396 professions en France sont interdites aux détenteurs d’un casier judiciaire (B2 et B3). Avocat, pompier, gendarme, gardien de sécurité, chauffeur de taxi… autant de métiers que vous ne pouvez pas exercer sans que votre sombre passé ne vous rattrape. Même votre regrettée garde à vue de vos vingt ans, chaudement gardée dans les annales d’une justice qui vous aime mais ne vous pardonne pas. Vous pouvez dire au revoir à votre rêve de devenir pharmacien. Mais pas à celui de faire de de la politique.

30% des parlementaires ont laissé une trace de leur passage dans les dossiers de la justice et du fisc.

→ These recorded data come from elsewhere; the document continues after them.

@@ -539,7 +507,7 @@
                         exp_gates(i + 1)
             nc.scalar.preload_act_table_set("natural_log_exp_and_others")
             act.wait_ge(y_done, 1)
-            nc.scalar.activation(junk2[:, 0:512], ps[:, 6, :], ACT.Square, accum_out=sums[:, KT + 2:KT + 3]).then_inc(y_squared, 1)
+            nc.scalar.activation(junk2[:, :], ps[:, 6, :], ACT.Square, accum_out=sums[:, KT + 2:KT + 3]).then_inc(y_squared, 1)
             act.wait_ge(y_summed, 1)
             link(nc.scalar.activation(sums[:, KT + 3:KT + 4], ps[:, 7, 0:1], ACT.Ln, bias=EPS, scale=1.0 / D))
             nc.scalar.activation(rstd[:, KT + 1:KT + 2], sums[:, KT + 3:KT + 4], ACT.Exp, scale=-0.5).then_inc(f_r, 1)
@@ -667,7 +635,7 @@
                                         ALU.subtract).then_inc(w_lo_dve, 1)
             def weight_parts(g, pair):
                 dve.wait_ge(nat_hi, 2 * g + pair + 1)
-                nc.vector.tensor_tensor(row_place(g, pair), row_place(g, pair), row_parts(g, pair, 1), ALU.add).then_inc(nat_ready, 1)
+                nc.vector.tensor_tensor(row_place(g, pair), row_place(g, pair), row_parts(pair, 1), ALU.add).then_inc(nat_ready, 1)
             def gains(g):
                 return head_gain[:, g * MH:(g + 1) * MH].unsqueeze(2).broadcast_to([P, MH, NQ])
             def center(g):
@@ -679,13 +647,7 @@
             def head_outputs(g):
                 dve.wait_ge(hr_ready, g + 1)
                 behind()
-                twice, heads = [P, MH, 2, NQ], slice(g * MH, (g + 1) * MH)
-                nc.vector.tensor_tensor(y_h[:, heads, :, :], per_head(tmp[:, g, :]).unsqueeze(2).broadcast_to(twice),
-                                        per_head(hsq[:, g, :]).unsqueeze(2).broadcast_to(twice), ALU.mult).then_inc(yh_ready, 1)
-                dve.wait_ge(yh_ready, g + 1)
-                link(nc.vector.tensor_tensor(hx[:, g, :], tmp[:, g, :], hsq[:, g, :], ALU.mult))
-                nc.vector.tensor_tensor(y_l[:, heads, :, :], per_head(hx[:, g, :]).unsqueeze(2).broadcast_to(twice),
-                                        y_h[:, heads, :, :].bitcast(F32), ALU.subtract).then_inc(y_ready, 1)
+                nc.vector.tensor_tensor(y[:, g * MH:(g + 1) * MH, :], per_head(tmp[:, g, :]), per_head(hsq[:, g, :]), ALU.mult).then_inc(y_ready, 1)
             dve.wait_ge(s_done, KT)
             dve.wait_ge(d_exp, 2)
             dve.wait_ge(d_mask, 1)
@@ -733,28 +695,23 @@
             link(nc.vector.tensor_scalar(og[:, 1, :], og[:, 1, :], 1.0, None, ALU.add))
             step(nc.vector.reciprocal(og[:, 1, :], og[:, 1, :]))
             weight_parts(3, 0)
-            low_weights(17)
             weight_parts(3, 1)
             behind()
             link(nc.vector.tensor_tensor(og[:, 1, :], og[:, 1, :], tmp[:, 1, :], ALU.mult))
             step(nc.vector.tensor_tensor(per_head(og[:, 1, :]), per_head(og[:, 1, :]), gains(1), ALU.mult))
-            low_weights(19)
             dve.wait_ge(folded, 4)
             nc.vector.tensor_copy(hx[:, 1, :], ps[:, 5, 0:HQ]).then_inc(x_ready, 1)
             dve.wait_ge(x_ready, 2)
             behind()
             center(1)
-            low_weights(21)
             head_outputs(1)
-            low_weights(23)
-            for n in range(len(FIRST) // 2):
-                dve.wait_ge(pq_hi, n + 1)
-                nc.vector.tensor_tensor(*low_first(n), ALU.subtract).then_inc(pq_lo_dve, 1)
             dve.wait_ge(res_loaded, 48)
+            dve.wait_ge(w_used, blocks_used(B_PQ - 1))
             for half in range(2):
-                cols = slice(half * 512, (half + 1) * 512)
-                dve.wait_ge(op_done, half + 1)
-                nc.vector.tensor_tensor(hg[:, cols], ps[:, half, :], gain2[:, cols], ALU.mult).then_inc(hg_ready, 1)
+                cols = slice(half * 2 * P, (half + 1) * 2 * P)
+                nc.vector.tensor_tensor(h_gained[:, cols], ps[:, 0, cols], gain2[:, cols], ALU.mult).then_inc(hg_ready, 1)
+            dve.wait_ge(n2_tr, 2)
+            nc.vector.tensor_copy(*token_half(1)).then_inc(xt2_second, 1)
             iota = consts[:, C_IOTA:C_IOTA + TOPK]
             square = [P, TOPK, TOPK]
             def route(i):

Le raccourci est grossier mais la réalité l’est tout autant. Si vous avez un casier judiciaire, à un moment ou à un autre de votre vie, il y a moment où cela coince. Mais vous seulement, pas pour les élus. Ni nos représentants, ni nos dirigeants, ni nos politiques. Ils ont le droit d’aller voter pour nous des lois qu’ils violent, bracelet électronique à la cheville et auréole au-dessus de la tête. Selon Philippe Pascot, 30 % des parlementaires (soit plus de 270 élu-e-s sur 577 députés et 347 sénateurs) ont laissé une trace de leur passage dans les dossiers de la justice et du fisc. Une broutille, un détail, quelques lignes sans conséquence. Sans conséquences pour leur carrière, qui les place pourtant aux premières loges pour édicter des arrêtés municipaux, voter des textes de loi, faire usage de fonds publics ou exercer en qualité d’officier de police judiciaire (maire).

L’auteur de la pétition, Philippe Pascot, est l’ancien adjoint de Manuel Valls à Evry. Il est l’auteur des ouvrages Du goudron et des plumes, Pilleurs d’Etat, et Délits d’élus. Il a recensé près de 1200 élus qui ont « mis les doigts dans le pot de confiture, à droite comme à gauche. Les plus gros truands sont réélus, et même au 1er tour ». La nouvelle fait mal aux yeux, on a envie de remettre les lunettes de soleil. Mais ce n’est pas le moment. Parmi ces 1200 petites brebis, des inconnus pour nous pour la plupart, se baladent tout de même quelques têtes familières que l’on sait déjà légèrement exposées, pour rester évasif.

Balkani ne pourrait être votre chauffeur de taxi. Sarkozy n’aurait pas le droit d’être architecte. Cahuzac ne serait pas dentiste non plus. Jusque-là, nous n’y avions jamais pensé. Mais la pétition en ligne de Philippe Pascot nous interroge sur la crédibilité de nos représentants, et leur immunité lassante.